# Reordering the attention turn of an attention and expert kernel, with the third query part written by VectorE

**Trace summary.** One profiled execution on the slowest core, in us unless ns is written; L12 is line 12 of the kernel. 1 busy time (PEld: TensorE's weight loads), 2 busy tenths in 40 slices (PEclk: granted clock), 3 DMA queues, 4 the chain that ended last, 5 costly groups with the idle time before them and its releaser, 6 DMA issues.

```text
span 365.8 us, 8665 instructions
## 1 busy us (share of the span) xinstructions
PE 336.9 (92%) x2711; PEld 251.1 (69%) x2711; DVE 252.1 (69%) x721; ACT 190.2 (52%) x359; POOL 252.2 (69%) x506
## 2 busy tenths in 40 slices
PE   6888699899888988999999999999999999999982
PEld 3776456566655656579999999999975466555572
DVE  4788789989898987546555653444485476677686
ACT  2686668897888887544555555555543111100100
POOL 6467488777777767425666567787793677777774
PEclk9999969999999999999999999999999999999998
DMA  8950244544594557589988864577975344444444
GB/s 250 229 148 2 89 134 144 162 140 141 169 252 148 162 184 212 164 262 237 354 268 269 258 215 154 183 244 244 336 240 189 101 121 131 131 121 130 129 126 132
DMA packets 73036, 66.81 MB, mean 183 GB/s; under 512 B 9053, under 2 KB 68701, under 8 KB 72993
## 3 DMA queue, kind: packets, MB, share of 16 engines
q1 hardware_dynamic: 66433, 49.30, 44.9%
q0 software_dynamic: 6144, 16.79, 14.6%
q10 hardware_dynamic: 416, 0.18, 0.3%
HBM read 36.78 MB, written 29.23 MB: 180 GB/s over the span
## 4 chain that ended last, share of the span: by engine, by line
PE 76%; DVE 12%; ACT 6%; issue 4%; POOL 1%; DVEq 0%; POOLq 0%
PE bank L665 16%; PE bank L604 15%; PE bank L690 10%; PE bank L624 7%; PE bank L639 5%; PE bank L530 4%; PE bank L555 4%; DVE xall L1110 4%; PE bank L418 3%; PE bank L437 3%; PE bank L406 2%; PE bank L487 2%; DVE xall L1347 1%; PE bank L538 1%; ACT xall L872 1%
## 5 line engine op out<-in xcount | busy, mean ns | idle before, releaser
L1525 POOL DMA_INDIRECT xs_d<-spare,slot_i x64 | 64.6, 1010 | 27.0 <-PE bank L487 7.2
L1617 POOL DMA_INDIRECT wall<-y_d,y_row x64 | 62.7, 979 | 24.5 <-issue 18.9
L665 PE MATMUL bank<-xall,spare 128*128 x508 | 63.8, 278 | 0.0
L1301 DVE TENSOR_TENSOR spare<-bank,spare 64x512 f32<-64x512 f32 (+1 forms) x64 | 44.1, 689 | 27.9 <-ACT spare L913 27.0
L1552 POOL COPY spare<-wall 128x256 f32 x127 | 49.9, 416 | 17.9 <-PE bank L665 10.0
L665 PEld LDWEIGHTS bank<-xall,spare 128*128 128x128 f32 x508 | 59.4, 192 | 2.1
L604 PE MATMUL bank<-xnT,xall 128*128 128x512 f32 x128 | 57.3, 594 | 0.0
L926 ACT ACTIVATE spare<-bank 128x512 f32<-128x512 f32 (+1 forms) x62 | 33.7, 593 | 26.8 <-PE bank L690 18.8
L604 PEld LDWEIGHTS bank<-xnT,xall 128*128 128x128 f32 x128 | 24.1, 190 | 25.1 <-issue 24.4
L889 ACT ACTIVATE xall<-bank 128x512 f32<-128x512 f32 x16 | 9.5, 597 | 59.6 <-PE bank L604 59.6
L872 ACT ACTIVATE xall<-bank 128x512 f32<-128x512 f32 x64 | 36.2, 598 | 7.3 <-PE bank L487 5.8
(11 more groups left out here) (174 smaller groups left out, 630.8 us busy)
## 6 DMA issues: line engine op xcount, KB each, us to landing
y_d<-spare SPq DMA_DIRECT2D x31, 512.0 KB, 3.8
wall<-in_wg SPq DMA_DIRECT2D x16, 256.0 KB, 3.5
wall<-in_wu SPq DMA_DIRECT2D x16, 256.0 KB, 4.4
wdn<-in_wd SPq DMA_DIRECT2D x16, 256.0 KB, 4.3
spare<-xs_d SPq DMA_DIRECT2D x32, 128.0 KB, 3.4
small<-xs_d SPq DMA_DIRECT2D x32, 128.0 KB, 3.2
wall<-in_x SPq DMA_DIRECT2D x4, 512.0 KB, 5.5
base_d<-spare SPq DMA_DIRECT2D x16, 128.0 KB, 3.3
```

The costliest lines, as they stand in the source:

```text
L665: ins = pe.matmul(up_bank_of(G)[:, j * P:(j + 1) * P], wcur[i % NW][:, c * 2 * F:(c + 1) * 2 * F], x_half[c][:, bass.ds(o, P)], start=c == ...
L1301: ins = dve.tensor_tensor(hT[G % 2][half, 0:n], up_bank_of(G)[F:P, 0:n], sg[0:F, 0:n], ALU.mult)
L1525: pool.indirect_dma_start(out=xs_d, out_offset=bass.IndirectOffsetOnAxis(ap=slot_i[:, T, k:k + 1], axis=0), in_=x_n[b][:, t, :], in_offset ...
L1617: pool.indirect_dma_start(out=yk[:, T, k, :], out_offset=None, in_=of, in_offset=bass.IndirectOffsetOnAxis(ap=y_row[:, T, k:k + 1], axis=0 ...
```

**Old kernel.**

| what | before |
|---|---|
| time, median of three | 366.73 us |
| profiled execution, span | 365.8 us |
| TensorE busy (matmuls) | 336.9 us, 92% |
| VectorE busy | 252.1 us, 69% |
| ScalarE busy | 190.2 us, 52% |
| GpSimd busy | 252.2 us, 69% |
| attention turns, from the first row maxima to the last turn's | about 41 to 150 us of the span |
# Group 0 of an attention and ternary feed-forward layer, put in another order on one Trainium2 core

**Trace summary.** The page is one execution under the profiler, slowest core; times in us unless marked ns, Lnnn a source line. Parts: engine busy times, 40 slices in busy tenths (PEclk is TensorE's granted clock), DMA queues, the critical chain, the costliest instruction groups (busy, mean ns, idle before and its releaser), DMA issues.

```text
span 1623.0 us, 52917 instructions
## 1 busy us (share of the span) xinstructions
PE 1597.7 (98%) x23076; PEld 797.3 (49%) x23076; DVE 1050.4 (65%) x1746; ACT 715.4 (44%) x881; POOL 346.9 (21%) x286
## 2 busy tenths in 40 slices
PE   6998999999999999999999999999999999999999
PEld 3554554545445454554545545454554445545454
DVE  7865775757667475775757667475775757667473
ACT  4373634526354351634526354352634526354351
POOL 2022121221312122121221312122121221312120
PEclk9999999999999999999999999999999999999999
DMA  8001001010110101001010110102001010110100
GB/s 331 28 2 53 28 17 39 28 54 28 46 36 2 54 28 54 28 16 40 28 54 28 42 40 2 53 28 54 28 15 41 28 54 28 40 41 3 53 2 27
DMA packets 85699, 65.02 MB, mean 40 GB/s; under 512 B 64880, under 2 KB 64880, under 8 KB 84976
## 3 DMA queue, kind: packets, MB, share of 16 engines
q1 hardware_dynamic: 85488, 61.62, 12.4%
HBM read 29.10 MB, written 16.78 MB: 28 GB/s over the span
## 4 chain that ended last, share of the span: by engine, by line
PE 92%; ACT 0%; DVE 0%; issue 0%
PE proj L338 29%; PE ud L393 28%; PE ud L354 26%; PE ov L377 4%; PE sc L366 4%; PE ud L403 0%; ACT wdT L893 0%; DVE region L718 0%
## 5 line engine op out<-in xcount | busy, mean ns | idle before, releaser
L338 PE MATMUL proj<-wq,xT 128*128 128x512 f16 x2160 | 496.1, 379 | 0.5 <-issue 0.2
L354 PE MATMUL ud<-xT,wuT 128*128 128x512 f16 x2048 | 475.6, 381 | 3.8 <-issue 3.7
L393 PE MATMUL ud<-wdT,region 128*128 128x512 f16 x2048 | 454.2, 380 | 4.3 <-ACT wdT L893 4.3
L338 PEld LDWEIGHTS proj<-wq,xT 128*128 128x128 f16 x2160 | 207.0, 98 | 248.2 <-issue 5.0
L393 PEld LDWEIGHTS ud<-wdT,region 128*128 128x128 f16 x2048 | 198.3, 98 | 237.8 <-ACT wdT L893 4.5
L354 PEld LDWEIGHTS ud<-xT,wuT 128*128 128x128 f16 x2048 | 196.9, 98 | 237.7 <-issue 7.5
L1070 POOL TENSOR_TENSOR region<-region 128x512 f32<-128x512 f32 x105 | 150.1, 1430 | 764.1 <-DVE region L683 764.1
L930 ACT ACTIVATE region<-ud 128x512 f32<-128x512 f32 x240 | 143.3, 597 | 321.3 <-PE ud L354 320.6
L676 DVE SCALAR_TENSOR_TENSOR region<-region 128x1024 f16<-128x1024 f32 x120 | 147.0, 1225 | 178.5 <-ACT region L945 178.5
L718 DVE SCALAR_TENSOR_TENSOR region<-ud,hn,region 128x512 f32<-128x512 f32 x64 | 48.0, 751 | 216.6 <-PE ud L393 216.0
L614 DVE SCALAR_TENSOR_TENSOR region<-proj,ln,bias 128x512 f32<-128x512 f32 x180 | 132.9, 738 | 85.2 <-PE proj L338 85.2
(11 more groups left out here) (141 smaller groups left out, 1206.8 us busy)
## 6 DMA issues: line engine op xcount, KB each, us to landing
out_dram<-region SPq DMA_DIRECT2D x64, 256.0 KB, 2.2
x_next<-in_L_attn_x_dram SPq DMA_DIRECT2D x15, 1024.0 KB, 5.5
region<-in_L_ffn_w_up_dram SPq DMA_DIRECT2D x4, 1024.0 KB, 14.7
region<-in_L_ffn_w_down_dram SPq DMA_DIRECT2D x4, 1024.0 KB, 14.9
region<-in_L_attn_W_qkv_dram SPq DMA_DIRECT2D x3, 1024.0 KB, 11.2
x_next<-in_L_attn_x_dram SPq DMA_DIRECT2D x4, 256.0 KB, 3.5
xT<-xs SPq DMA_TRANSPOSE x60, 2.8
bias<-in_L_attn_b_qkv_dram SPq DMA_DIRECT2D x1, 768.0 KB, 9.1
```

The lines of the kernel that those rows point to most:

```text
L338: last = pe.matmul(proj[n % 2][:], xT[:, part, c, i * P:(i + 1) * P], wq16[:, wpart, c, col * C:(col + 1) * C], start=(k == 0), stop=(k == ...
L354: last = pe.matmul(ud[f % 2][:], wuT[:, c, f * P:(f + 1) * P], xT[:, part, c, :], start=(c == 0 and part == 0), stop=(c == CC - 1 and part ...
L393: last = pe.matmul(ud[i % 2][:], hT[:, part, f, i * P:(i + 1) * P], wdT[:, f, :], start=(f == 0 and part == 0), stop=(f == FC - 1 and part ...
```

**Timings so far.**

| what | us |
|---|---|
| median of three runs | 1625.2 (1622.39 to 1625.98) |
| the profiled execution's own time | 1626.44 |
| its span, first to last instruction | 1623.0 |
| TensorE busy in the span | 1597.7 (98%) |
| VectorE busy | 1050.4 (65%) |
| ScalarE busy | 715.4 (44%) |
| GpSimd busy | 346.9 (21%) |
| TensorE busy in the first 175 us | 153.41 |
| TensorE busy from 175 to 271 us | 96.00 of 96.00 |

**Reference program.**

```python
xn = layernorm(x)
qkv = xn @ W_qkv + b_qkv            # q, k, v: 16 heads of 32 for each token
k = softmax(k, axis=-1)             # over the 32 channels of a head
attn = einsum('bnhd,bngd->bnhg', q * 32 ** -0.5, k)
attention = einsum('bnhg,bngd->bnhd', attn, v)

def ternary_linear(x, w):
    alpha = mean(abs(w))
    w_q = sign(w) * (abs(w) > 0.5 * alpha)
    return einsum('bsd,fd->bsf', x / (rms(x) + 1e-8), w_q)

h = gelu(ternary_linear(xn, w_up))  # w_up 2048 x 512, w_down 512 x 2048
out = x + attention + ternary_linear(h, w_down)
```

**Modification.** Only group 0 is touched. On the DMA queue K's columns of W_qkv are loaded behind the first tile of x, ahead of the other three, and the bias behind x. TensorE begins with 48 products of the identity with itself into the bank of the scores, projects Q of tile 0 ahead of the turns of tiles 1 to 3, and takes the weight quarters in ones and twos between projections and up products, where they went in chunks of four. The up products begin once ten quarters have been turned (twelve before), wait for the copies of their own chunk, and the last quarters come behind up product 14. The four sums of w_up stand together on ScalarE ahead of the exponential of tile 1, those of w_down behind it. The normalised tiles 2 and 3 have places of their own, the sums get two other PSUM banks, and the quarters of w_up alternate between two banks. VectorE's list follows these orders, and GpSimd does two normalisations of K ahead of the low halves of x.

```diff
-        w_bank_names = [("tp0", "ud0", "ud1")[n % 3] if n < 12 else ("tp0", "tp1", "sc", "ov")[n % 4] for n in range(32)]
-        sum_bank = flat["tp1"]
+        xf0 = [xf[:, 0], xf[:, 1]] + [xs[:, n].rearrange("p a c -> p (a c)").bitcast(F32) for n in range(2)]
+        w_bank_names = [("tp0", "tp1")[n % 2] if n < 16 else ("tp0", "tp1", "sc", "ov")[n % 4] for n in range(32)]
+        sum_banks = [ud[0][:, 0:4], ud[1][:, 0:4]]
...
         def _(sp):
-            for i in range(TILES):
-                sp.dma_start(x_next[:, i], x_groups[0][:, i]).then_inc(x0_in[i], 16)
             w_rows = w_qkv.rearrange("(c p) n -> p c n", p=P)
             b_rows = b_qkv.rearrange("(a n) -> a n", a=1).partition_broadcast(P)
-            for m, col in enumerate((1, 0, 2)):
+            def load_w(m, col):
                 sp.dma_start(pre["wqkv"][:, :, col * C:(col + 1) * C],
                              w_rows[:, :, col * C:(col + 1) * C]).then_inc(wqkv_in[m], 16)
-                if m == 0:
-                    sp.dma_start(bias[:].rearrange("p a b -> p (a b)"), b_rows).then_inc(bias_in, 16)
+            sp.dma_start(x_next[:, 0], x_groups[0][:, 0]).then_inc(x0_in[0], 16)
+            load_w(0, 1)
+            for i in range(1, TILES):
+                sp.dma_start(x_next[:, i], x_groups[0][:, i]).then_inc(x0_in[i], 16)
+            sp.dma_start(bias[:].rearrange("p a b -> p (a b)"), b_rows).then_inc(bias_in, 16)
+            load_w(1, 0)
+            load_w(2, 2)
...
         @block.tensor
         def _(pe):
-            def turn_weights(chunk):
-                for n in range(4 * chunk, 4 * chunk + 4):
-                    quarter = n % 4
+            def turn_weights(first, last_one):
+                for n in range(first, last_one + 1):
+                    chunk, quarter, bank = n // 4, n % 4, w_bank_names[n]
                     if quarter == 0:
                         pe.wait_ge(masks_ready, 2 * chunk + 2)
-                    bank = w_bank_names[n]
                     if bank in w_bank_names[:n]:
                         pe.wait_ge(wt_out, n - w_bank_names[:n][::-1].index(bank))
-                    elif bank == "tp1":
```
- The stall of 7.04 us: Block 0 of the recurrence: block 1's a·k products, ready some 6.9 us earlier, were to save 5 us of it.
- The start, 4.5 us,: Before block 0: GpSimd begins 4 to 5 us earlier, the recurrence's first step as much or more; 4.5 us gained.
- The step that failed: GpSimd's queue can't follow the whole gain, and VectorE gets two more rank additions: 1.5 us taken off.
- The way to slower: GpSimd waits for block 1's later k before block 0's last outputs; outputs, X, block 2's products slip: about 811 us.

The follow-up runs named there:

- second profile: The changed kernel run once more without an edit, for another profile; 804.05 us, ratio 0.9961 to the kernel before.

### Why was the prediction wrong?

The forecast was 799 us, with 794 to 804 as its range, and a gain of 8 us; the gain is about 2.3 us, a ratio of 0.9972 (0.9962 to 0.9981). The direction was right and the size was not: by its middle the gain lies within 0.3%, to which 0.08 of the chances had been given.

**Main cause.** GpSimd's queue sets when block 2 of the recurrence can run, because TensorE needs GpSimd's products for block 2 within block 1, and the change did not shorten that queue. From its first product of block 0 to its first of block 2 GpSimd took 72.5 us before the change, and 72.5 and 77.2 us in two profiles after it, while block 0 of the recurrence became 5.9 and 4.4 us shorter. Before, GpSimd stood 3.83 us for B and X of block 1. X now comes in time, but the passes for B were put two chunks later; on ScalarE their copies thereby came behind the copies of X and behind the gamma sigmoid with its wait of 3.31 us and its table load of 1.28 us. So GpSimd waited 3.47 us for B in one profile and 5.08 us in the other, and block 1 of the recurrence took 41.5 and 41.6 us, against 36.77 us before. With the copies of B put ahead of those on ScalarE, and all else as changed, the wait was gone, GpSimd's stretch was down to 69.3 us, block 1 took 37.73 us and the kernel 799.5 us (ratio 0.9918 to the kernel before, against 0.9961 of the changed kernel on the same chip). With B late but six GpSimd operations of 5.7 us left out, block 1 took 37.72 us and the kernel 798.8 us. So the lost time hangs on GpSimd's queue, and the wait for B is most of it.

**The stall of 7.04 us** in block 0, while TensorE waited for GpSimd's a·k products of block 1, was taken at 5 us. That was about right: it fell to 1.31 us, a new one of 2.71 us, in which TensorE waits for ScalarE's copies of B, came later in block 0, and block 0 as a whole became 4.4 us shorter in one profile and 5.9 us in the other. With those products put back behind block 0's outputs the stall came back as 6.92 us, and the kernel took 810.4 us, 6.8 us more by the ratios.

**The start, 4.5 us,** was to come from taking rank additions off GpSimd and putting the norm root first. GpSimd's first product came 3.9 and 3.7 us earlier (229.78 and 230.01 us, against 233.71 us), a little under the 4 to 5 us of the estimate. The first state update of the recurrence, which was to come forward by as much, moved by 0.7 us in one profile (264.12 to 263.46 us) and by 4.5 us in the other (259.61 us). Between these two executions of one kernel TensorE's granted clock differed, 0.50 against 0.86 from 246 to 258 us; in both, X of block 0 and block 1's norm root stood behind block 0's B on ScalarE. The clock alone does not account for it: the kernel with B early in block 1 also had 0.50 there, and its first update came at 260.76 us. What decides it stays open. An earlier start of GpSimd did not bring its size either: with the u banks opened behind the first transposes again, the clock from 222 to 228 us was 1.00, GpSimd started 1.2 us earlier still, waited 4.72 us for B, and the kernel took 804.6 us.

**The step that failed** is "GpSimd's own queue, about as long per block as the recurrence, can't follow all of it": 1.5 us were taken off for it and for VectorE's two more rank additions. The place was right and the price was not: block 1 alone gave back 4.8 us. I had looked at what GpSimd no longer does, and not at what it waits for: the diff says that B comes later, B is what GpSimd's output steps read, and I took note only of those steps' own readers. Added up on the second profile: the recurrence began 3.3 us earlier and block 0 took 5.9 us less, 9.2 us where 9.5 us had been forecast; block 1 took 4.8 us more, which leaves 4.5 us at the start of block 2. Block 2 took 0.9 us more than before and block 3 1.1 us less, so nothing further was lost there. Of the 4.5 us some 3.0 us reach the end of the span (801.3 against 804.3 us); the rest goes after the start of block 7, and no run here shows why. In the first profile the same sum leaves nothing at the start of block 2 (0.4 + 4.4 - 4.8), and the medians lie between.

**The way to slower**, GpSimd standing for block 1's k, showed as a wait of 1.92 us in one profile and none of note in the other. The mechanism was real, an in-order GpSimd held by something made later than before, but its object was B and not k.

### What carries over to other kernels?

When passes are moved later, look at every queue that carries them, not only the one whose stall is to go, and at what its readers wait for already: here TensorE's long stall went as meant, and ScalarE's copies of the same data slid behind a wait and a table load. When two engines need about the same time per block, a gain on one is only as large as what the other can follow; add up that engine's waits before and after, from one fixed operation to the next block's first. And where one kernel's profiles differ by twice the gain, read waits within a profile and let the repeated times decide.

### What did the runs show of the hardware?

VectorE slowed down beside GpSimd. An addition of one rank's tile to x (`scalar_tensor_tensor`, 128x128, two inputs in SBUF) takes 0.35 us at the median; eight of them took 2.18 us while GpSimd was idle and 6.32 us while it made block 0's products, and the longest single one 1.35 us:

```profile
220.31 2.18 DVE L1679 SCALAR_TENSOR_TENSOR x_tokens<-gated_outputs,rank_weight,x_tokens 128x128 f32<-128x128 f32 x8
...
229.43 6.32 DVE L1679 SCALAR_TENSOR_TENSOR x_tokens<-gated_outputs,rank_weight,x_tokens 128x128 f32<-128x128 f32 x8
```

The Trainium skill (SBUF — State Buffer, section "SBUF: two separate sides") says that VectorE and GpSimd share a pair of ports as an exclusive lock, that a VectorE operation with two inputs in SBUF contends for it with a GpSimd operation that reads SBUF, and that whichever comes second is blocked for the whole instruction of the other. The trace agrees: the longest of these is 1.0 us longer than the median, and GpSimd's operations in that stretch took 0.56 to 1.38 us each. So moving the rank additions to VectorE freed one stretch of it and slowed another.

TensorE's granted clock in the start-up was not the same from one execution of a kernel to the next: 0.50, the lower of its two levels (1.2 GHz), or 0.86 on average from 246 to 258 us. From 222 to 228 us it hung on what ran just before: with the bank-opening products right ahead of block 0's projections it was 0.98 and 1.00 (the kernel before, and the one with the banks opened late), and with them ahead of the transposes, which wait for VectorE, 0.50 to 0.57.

***

(Action item) Which lines above carry the string "LDWEIGHTS"? Copy those lines.

(Solution to this exercise)
L665 PEld LDWEIGHTS bank<-xall,spare 128*128 128x128 f32 x508 | 59.4, 192 | 2.1
L604 PEld LDWEIGHTS bank<-xnT,xall 128*128 128x128 f32 x128 | 24.1, 190 | 25.1 <-issue 24.4
L338 PEld LDWEIGHTS proj<-wq,xT 128*128 128x128 f16 x2160 | 207.0, 98 | 248.2 <-issue 5.0
L393 PEld LDWEIGHTS ud<-wdT,region 128*128 128x128 f16 x2048 | 198.3, 98 | 237.8 <-ACT wdT L893 4.5
L354 PEld LDWEIGHTS ud<-xT,wuT 128*128 128x128 f16 x2048 | 196.9, 98 | 237.7 <-issue 7.5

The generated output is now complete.